It was Antoni Myłka who said at the right time 11.12.2007 18:04 the following words:
First of all great mail.

Leo Sauermann pisze:
It was Antoni Myłka who said at the right time 08.12.2007 00:55 the 
following words:
Leo Sauermann pisze:

The FileDataObjects have in their contract that the getContent() method 
must return a mark-able inputstream.
javadoc: "The returned InputStream is required to support marking 
(markSupported() must return true)."

Hence the code in CrawlerHandlerBase at the moment is BROKEN and WRONG:
This line is superflous and not needed and breaks our ideas (line 100):
BufferedInputStream buffer = new 
BufferedInputStream(object.getContent(), bufferSize);

because if we DON'T create another buffer around the already buffered 
stream, it all works:
we call getContent() in CrawlerHandlerBase and rely on the contract of 
FileDataObject of having Mark-enabled streams.
We call this as done already for mime-type detection:

object.getContent().mark(minimumArrayLength + 10); // add some for safety
// do mimetype stuff
// now reset BOTH the underlying content in the dataobject AND the 

I don't quite get this bit. Why does anyone need to reset both if they 
are the same object.
that was wrong. What I wanted to say is that line 100 is BAD because it creates two stacked buffered streams, but the inner stream is not reset() when the outer one is reset(), the code you have written below is the one that solves the problem.
InputStream stream = object.getContent();
stream.mark(minimumArrayLength + 10);
String mimeType = getMimeType(stream);
this is how it should be .
stream used for mimetype detection - after this all is fine again:

// now this works:

Internally, the object().getFile() method has a problem:
mark() only supports marking up to a limit. For some resources, the 
limit can be maxint :-/
The problem here is, that the FileDataObject would have to call 
mark(maxint), save to file, then reset(), to guarantee that both methods 
getFile() and getContent() work after calling getFile() once.
To circumvent this, it may be necessary to save the whole stream to the 
file, when once the crawlerhandler callsed getFile(),
and on subsequent calls to getContent(), the FileDataObject may return a 
FileOutputStream based on the now-available temp-file (or on the 
already-existing filesystem file for filecrawlers)

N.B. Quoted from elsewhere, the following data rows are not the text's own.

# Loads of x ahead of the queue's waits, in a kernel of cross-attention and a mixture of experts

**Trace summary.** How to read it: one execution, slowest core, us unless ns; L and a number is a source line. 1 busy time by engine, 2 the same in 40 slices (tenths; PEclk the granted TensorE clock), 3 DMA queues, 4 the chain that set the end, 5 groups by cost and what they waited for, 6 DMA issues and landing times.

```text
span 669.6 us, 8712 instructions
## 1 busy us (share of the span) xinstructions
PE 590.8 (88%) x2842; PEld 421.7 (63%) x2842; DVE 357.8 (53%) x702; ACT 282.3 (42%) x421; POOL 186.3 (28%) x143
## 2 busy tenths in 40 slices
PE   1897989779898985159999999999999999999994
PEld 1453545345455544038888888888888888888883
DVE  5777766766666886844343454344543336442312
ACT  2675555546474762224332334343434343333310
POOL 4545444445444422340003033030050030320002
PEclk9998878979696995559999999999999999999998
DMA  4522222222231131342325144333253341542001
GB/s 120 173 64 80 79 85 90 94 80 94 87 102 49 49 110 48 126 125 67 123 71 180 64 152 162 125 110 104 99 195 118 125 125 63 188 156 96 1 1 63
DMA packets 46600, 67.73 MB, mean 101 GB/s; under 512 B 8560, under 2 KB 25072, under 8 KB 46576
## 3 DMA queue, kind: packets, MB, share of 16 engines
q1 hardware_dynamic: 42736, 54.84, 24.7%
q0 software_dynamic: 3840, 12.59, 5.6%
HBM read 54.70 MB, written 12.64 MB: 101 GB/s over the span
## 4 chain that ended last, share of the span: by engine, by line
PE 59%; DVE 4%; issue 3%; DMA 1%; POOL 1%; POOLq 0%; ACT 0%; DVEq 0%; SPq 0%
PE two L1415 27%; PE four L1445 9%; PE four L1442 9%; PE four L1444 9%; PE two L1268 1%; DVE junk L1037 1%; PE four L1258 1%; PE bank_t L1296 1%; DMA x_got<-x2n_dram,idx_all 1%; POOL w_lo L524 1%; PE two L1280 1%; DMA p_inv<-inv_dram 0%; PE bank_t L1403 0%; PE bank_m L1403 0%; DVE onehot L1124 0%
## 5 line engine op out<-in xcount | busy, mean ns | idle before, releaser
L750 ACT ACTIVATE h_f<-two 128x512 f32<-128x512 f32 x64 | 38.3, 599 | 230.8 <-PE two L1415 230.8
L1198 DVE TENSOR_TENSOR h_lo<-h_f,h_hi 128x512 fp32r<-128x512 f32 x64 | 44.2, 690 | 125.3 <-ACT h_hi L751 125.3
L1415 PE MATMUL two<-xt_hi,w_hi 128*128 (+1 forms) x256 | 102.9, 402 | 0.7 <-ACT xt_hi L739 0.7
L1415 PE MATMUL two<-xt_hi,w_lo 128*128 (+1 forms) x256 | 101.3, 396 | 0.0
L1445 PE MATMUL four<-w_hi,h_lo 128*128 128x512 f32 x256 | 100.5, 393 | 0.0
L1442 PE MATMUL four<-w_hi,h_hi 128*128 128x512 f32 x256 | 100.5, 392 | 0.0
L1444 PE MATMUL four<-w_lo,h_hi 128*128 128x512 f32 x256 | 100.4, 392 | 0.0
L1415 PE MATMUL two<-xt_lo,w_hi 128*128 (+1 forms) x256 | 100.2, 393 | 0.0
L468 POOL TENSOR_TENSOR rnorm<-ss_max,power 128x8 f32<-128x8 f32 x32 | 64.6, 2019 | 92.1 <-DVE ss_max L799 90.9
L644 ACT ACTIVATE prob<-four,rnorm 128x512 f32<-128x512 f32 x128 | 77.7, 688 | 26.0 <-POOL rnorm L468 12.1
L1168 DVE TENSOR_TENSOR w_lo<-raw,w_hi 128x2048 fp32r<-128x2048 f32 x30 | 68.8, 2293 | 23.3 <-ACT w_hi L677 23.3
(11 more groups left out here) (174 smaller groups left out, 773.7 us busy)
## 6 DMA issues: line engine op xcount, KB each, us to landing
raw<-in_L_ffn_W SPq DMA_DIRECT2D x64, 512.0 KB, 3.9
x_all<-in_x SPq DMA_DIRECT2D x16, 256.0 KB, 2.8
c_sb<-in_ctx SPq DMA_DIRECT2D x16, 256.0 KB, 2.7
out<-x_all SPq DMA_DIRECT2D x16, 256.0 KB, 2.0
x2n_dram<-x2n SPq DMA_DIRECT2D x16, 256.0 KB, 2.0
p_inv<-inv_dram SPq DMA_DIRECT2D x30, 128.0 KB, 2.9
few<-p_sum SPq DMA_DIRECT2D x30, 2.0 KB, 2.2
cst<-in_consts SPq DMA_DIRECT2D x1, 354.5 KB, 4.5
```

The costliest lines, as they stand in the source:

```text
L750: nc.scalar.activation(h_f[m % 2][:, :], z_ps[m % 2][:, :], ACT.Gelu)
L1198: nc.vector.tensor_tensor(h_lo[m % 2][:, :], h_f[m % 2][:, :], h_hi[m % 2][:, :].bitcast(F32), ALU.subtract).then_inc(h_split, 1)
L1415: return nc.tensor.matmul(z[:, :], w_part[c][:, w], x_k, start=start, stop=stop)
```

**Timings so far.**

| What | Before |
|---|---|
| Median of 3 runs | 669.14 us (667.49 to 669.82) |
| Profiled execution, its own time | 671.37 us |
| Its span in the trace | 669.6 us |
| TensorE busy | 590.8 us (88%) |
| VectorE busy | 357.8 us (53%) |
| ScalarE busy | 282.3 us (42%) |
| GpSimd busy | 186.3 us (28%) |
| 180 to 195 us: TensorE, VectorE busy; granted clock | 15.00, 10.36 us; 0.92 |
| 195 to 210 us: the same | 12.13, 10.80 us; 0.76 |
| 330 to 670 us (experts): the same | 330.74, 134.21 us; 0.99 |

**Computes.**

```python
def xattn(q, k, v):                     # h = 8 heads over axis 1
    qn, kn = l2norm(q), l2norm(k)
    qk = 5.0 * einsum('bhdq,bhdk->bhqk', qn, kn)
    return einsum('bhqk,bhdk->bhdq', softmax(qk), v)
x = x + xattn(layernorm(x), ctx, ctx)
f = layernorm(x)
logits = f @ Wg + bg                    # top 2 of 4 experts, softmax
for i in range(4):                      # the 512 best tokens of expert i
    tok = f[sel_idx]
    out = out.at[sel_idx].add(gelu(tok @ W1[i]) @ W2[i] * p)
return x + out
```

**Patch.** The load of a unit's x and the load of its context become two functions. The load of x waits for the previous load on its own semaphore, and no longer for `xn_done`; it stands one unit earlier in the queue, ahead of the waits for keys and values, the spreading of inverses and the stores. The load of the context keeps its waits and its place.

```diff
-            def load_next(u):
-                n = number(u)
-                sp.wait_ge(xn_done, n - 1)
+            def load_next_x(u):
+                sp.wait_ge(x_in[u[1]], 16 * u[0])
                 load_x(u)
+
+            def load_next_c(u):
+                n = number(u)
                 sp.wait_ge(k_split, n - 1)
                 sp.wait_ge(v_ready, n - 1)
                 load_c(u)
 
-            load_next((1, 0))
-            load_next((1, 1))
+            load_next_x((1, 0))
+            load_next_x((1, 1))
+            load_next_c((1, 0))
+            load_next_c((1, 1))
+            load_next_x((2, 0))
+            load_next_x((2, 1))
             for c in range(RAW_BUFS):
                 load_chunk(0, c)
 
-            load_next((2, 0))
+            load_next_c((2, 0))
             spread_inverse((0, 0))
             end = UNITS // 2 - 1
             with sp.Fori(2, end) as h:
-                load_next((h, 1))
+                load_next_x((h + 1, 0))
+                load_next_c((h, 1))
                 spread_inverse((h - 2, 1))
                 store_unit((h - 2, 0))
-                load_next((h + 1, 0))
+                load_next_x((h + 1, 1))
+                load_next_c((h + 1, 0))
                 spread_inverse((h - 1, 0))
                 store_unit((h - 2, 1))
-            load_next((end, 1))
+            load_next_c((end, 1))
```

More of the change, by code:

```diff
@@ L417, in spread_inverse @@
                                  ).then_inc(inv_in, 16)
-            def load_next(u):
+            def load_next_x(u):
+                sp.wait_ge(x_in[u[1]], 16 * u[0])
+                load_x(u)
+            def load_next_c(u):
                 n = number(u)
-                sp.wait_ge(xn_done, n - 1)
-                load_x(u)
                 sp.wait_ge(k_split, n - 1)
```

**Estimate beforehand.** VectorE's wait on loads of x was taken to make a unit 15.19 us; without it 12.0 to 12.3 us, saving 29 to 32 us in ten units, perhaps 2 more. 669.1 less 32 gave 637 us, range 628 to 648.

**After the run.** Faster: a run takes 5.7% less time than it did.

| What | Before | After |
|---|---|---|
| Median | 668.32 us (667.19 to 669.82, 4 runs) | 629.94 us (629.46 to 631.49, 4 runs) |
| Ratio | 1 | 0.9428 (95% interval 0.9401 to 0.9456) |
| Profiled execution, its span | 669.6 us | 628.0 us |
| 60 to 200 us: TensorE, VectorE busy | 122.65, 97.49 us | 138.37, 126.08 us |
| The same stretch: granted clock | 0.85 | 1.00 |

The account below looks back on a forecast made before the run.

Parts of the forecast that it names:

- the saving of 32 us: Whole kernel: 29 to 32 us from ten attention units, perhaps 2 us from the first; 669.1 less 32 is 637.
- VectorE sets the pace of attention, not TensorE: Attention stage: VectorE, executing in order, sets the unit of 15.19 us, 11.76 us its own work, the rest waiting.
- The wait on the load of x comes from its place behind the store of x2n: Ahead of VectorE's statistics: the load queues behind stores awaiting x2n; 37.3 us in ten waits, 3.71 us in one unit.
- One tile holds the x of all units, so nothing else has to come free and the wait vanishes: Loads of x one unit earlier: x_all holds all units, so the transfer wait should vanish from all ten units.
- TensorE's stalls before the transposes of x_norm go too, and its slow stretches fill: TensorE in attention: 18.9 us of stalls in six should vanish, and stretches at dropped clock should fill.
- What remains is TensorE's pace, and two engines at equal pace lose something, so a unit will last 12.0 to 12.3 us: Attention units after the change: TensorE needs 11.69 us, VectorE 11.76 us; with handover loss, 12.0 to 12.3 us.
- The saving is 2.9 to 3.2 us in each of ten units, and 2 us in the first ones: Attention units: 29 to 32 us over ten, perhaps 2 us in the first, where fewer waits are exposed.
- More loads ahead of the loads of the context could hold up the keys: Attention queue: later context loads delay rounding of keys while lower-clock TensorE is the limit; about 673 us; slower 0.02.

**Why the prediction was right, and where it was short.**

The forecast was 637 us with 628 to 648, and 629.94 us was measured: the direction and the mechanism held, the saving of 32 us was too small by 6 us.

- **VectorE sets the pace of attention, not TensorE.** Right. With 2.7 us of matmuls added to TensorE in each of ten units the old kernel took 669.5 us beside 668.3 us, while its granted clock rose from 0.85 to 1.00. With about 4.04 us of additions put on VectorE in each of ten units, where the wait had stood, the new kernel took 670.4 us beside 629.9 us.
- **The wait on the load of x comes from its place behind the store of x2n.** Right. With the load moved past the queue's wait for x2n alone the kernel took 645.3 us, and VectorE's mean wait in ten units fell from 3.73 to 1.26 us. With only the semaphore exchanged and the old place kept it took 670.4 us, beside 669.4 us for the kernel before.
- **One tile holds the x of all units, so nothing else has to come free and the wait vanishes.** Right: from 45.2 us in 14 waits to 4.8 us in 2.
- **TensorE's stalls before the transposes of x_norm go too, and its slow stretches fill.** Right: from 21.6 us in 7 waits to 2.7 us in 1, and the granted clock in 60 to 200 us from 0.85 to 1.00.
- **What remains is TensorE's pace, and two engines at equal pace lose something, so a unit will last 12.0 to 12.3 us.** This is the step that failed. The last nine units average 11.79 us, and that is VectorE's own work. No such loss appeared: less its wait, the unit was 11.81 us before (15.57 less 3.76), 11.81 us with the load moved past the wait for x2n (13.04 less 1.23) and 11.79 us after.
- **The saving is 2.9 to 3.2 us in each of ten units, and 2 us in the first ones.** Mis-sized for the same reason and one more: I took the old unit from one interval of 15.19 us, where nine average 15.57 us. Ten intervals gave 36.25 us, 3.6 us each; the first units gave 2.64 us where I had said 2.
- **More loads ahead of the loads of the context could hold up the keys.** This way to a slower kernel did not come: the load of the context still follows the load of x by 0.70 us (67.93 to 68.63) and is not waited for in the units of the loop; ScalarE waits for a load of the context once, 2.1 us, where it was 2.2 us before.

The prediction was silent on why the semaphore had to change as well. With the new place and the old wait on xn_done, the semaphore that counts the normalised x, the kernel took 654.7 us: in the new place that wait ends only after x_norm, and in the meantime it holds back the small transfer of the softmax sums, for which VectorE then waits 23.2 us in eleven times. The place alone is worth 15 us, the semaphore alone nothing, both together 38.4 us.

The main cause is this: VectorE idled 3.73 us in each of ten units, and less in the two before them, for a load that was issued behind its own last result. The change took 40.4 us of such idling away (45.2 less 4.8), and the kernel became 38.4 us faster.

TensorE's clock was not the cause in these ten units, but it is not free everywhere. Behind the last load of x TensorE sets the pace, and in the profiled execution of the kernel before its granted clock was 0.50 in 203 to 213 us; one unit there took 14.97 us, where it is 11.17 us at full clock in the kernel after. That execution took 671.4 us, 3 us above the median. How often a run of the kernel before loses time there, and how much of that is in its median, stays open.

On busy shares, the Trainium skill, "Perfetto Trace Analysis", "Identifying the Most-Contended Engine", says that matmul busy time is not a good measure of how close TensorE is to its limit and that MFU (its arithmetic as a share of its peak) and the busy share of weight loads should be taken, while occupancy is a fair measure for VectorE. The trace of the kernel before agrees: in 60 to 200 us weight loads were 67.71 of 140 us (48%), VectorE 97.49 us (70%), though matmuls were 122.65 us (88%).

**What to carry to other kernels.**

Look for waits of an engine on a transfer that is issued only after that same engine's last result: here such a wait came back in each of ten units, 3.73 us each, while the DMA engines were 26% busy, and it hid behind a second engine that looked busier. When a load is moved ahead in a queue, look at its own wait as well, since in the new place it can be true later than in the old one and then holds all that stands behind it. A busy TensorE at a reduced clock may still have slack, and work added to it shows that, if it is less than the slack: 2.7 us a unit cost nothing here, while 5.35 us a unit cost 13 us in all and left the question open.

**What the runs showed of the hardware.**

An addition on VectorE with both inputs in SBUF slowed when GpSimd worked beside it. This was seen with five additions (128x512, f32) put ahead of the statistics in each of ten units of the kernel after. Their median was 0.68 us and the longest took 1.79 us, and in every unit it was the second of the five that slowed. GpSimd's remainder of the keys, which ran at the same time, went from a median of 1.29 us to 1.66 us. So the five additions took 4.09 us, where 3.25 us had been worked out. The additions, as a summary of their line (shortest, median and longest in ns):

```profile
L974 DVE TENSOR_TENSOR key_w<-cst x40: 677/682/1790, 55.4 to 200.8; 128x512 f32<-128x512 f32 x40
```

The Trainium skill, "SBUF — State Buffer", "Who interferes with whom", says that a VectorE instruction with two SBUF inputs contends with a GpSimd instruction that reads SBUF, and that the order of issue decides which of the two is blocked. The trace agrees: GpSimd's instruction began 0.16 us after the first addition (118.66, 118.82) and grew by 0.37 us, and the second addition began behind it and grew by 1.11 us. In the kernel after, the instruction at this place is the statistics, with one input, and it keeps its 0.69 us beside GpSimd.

* remove line 100 from crawlerhandlerbase - it breaks our planned 
* and document at FileDataObject:
"the getContent() method is ideally only called once for extracting the 
content of the stream using an Extractor. For mimetype detection or 
other reasons, crawler handlers or other users may <i>peek</i> into the 
content by calling getContent().mark(buffersize) and 
getContent().reset(). If you work on the content stream before the 
actual extraction, you must always reset() it.
Calls to getContent() will <b>always return the same instance</b>, no 
copies of the stream object are made."

then I think the problem is solved as we planned it to be solved in our 
initial architecture.

Yes it is. But then we have a convenience method in the FileDataObject 
class that works only if the stream has been properly reset, i.e. the 
internal correctness of the data object state does not depend on the 
DataObject class itself. If the user adheres to the instructions in this 
javadoc nothing should happen, but if he/she doesn't, we can't throw any 
exception, nor signal the abnormal situation. More below...
yes, thats a pity, but its ok as it is in the name of performance.

more by me below....

... more below ....

also, please delete FileExtractorRegsitry and move its functionality to 
ExtractorRegistry, we agreed not to do this but instead add methods to 
ExtractorRegistry (keep it simple).
I've chosen this approach because somehow I found it cleaner than
public void add(ExtractorFactory factory);
public void remove(ExtractorFactory factory);
public Set get(String mimeType);
public Set getAll();

public void add(FileExtractorFactory factory);
public void remove(FileExtractorFactory factory);
public Set getFileExtractors(String mimeType);
public Set getAllFileExtractors();

Two sets of four methods. Each subtly different. There is no common 
for the file extractors and the ordinary extractors. The get method 
cannot return a collection of both (the sets are unparametrized). The 
get() method cannot be renamed because we don't want to break existing 
code. So get() vs. getFileExtractors() are named somehow unsymetrically. 
  This is API aesthetics that is confusing IMHO. Are you sure?
Yes I am "pretty" sure. Aperture is already Frameworky enough,
keep it simple.

 I would also suggest to move all contents from the package 
org.semanticdesktop.aperture.fileextractor to
org.semanticdesktop.aperture.extractor, this is also superflous.
It just makes everything slightly more complicated.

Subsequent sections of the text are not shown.